[Information given Boundary: Start]
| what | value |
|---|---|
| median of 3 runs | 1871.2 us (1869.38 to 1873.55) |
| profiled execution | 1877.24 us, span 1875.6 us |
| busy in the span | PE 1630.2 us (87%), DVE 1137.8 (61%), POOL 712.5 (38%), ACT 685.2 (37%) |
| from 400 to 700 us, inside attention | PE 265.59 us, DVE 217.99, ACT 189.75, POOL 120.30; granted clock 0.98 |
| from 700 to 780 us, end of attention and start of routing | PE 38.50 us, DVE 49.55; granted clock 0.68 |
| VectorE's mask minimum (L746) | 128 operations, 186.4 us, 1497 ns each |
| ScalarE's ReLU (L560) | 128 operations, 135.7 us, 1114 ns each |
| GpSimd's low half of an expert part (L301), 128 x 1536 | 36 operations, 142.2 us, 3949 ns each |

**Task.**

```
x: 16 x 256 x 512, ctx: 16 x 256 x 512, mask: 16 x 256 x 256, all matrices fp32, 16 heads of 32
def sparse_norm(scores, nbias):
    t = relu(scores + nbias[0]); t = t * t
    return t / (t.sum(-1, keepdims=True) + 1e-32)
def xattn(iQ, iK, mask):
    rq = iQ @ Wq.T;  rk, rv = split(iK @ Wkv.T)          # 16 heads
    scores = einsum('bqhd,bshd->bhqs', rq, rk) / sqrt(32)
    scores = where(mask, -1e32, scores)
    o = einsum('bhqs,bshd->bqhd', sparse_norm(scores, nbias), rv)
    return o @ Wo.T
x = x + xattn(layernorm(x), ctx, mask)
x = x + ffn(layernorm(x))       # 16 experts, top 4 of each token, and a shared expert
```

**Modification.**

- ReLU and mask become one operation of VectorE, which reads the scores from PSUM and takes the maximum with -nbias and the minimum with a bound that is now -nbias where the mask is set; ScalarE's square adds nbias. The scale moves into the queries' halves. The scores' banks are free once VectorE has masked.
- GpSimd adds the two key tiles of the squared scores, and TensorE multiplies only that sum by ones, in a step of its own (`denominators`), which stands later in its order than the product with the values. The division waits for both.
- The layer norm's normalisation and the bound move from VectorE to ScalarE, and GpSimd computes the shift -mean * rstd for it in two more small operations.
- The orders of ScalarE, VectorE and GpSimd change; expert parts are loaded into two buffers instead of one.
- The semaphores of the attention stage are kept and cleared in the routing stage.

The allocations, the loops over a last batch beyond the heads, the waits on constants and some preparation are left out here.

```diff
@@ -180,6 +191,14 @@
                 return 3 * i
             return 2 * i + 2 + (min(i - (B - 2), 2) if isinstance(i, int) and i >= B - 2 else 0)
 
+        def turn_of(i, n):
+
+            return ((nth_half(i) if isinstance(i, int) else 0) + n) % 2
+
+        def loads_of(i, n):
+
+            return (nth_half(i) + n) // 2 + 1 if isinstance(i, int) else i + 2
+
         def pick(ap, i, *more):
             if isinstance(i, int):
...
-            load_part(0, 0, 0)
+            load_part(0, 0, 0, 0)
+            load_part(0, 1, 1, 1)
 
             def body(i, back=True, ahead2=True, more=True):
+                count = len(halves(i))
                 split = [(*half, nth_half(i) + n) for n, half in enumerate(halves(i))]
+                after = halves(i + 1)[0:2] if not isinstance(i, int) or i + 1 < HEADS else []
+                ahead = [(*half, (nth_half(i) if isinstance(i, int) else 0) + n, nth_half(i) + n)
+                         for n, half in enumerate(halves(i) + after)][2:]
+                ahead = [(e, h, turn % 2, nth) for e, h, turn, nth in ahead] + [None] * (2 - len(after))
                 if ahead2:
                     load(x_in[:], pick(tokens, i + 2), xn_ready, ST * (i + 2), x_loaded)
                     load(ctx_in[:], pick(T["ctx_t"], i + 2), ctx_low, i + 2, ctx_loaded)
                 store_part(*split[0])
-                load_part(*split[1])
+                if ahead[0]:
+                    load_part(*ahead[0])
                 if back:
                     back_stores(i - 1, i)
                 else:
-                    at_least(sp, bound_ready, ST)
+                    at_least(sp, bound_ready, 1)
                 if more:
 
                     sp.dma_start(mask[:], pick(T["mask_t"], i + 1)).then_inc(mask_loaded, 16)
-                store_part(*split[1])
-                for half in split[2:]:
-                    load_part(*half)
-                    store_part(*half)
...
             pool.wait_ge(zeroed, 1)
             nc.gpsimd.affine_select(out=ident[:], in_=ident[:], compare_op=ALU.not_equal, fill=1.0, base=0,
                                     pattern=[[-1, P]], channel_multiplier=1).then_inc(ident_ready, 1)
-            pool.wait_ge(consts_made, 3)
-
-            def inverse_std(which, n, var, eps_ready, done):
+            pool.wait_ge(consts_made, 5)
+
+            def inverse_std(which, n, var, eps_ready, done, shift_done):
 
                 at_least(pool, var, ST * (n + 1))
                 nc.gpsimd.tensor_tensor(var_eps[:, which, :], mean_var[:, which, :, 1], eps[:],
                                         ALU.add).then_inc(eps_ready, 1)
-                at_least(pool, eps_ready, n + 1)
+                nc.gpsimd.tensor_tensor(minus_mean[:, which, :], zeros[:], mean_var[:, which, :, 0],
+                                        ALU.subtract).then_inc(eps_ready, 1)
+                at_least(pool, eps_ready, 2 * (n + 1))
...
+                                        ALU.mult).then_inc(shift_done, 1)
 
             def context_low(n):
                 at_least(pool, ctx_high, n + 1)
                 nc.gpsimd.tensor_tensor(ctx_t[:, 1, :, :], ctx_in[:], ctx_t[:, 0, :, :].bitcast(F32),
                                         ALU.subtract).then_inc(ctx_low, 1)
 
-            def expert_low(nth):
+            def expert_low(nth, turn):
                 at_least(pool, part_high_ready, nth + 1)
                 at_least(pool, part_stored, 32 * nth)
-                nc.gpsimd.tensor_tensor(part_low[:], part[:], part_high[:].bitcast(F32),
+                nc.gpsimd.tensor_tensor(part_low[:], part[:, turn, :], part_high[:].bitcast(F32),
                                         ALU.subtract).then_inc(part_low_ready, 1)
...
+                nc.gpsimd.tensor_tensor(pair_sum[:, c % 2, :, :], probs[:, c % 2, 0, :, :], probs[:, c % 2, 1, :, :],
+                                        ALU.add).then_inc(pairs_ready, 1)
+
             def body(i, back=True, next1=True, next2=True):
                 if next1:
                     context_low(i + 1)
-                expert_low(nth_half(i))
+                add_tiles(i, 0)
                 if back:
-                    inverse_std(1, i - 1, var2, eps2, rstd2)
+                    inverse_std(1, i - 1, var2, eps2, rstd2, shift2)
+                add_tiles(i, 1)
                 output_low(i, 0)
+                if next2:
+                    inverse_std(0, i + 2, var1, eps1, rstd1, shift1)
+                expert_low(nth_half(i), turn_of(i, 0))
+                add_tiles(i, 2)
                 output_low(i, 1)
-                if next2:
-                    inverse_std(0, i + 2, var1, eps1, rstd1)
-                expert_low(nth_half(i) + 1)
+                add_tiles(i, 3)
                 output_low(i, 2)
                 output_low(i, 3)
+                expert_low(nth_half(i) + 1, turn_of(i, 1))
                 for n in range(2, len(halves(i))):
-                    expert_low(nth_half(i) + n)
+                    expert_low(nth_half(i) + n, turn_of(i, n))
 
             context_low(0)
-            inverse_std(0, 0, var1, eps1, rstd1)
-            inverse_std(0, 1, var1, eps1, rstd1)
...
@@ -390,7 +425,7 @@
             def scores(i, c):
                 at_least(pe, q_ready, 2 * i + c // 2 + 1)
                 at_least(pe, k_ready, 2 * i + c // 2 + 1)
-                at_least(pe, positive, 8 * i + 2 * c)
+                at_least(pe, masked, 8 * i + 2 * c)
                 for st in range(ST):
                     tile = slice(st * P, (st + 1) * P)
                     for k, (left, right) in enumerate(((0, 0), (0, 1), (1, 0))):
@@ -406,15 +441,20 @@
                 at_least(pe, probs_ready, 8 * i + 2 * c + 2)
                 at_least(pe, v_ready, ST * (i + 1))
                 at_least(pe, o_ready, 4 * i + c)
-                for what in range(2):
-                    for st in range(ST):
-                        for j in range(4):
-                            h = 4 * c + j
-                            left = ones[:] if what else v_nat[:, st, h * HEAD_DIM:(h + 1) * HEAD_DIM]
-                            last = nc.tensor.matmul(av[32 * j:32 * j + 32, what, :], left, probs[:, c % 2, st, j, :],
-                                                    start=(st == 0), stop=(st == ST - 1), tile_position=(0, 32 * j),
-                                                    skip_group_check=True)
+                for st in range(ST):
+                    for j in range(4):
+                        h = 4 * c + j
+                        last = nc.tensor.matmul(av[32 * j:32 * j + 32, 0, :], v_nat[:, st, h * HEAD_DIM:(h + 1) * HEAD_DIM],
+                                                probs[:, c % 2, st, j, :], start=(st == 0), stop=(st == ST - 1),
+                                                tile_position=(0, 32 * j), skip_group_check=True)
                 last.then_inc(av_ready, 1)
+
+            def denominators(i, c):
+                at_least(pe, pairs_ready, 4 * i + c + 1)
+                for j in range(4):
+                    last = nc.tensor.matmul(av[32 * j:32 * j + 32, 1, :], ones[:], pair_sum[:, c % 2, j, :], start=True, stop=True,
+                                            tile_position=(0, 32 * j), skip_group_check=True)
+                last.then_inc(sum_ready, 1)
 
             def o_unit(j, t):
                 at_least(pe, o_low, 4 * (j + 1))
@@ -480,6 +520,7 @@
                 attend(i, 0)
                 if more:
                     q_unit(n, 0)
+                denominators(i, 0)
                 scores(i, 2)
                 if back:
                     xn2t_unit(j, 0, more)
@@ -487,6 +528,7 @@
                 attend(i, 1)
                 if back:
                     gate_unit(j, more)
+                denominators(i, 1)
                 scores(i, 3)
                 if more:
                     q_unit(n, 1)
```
[Information given Boundary: End]
[Information given Boundary: Start]
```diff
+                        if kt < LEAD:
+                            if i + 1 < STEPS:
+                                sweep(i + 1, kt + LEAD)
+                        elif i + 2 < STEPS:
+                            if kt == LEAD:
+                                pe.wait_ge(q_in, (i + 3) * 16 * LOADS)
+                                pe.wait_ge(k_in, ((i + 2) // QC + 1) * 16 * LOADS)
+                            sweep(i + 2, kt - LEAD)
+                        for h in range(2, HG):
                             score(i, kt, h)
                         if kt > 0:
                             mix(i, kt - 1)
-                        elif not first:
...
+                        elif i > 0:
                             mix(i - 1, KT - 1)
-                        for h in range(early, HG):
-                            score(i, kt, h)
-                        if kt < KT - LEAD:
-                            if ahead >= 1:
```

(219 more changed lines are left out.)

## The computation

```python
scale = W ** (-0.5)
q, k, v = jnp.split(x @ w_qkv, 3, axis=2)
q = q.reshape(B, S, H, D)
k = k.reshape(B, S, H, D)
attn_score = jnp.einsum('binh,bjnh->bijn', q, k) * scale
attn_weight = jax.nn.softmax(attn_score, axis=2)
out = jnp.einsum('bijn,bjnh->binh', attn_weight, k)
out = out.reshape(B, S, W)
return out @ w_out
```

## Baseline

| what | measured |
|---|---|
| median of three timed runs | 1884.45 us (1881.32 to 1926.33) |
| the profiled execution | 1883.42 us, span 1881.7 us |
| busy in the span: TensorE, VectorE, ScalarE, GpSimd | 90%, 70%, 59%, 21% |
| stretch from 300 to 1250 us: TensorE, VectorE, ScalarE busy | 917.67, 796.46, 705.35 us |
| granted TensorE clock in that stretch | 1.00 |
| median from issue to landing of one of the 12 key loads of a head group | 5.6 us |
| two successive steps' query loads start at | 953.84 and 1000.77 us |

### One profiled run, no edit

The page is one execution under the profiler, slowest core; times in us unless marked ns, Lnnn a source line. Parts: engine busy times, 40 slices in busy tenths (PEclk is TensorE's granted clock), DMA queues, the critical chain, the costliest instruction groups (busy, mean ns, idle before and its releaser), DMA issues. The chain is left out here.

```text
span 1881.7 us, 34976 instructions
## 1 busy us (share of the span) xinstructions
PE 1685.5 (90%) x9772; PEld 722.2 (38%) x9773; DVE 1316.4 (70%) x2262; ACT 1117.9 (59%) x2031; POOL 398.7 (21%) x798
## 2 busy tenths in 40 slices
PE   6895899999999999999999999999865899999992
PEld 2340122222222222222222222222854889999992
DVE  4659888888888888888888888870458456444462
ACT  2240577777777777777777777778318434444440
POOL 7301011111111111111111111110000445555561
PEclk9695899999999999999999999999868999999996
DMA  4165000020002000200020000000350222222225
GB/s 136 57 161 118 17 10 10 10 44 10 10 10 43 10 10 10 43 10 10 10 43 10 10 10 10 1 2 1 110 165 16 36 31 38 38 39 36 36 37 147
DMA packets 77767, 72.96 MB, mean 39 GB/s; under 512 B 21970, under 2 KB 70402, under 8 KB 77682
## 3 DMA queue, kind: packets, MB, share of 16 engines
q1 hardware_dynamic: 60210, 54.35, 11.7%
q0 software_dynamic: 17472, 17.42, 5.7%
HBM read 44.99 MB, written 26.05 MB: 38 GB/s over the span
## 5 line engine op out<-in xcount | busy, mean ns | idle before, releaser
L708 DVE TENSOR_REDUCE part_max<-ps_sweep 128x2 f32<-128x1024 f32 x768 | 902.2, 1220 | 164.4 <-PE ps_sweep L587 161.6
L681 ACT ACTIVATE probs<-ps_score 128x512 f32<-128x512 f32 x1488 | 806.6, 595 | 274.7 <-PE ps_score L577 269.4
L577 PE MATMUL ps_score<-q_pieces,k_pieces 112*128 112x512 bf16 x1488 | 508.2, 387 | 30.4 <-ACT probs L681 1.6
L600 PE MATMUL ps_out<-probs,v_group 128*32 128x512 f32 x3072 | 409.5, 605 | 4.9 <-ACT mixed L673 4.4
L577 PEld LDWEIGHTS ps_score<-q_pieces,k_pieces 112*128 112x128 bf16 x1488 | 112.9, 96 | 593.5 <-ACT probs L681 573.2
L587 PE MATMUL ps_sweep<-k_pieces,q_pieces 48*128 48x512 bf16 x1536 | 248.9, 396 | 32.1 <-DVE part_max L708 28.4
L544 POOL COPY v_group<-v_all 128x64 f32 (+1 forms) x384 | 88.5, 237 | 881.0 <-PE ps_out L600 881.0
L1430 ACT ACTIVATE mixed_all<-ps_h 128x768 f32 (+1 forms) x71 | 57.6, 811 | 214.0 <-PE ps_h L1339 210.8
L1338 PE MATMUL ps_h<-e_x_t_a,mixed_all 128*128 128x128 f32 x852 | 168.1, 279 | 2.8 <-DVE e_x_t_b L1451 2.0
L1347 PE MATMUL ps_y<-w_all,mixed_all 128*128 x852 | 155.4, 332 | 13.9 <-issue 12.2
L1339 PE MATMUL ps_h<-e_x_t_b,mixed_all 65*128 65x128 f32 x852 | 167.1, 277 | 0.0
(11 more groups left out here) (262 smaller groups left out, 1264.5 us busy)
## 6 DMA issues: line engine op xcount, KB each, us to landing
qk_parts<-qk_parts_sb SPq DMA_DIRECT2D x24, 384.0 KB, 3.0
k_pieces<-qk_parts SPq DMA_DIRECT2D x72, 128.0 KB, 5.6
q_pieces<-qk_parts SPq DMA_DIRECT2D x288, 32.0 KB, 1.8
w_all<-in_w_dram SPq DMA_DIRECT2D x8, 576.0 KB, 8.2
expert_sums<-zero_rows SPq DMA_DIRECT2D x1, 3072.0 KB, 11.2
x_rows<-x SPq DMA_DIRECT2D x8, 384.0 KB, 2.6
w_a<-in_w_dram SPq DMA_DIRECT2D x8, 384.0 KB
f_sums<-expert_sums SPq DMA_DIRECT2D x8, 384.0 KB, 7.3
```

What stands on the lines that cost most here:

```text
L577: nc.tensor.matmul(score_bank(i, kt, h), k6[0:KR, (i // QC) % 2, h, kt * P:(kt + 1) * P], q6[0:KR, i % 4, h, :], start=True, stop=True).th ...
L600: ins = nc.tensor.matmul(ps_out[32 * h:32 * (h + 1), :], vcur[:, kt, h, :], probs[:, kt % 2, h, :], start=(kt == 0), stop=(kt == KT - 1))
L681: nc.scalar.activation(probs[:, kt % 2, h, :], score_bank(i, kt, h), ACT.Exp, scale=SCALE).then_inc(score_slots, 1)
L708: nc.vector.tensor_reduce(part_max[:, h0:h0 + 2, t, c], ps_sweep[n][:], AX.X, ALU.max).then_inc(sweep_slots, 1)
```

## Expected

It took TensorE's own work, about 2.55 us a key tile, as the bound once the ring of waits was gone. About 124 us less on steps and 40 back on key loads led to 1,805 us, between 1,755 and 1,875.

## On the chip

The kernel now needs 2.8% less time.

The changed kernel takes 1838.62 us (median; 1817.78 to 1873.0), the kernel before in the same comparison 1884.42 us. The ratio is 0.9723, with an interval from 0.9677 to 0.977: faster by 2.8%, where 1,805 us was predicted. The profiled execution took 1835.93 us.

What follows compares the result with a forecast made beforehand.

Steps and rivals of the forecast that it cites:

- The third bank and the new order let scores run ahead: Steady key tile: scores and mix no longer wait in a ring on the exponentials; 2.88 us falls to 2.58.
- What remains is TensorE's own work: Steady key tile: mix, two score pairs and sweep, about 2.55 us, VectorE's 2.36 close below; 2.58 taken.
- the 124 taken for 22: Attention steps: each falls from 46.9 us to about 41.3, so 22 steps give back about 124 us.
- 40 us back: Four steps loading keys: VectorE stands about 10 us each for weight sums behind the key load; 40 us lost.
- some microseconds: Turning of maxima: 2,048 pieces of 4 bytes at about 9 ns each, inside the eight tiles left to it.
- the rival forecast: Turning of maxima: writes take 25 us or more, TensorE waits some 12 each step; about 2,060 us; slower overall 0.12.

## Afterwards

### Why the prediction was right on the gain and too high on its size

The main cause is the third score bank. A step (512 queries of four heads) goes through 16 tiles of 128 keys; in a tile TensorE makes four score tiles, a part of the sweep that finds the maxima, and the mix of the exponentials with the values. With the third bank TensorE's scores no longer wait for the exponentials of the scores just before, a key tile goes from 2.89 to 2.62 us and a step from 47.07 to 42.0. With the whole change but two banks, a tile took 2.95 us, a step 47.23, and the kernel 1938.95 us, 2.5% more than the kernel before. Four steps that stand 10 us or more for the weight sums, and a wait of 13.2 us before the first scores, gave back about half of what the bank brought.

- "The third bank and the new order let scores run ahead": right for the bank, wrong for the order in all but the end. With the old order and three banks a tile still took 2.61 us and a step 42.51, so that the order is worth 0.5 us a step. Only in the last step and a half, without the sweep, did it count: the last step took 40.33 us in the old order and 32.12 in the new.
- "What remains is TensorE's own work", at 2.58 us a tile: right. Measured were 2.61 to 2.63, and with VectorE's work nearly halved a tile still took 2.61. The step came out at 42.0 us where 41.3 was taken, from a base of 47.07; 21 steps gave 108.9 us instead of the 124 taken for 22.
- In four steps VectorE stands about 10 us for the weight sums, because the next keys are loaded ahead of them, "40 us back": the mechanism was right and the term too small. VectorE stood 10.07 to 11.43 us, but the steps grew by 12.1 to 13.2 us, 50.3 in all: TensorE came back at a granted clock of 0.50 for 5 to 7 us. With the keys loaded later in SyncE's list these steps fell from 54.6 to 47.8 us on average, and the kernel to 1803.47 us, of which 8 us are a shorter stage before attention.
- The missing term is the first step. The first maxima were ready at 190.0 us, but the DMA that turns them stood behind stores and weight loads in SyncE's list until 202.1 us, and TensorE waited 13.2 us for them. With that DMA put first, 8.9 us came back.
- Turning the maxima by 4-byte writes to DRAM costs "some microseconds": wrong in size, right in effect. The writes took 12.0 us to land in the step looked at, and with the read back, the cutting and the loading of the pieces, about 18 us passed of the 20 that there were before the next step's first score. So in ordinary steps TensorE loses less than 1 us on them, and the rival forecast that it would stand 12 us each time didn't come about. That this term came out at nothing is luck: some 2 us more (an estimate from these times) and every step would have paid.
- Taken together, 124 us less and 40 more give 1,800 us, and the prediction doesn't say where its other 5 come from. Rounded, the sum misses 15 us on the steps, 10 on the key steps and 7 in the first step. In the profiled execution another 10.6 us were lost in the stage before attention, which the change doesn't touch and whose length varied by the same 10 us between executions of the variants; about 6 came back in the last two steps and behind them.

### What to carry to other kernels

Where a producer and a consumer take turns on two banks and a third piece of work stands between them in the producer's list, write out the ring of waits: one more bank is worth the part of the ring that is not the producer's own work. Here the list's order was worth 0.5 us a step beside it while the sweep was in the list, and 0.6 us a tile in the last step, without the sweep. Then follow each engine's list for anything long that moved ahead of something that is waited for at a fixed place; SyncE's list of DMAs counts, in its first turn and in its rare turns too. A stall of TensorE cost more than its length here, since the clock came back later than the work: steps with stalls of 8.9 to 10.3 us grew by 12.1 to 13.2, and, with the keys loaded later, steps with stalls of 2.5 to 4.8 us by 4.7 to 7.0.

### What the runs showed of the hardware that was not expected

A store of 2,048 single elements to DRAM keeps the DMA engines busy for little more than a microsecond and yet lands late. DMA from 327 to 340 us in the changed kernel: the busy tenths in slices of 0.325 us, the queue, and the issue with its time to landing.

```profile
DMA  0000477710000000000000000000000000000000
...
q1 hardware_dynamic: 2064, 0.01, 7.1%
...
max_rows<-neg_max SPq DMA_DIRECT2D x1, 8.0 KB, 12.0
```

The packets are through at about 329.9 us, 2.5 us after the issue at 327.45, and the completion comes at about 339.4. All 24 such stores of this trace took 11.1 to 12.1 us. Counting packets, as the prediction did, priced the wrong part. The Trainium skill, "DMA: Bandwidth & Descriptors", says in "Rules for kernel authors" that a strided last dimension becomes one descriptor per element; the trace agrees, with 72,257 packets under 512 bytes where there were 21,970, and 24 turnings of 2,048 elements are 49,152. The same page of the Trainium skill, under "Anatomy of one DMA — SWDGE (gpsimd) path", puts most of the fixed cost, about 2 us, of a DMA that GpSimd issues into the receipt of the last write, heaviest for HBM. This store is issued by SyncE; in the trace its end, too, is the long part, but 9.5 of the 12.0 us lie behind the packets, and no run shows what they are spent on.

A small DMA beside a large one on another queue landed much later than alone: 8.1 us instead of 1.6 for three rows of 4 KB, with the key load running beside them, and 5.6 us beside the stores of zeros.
[Information given Boundary: End]
Instructions to follow
Give the number of lines in the entries that include the string "bijn", and nothing more.

Finished exercise
2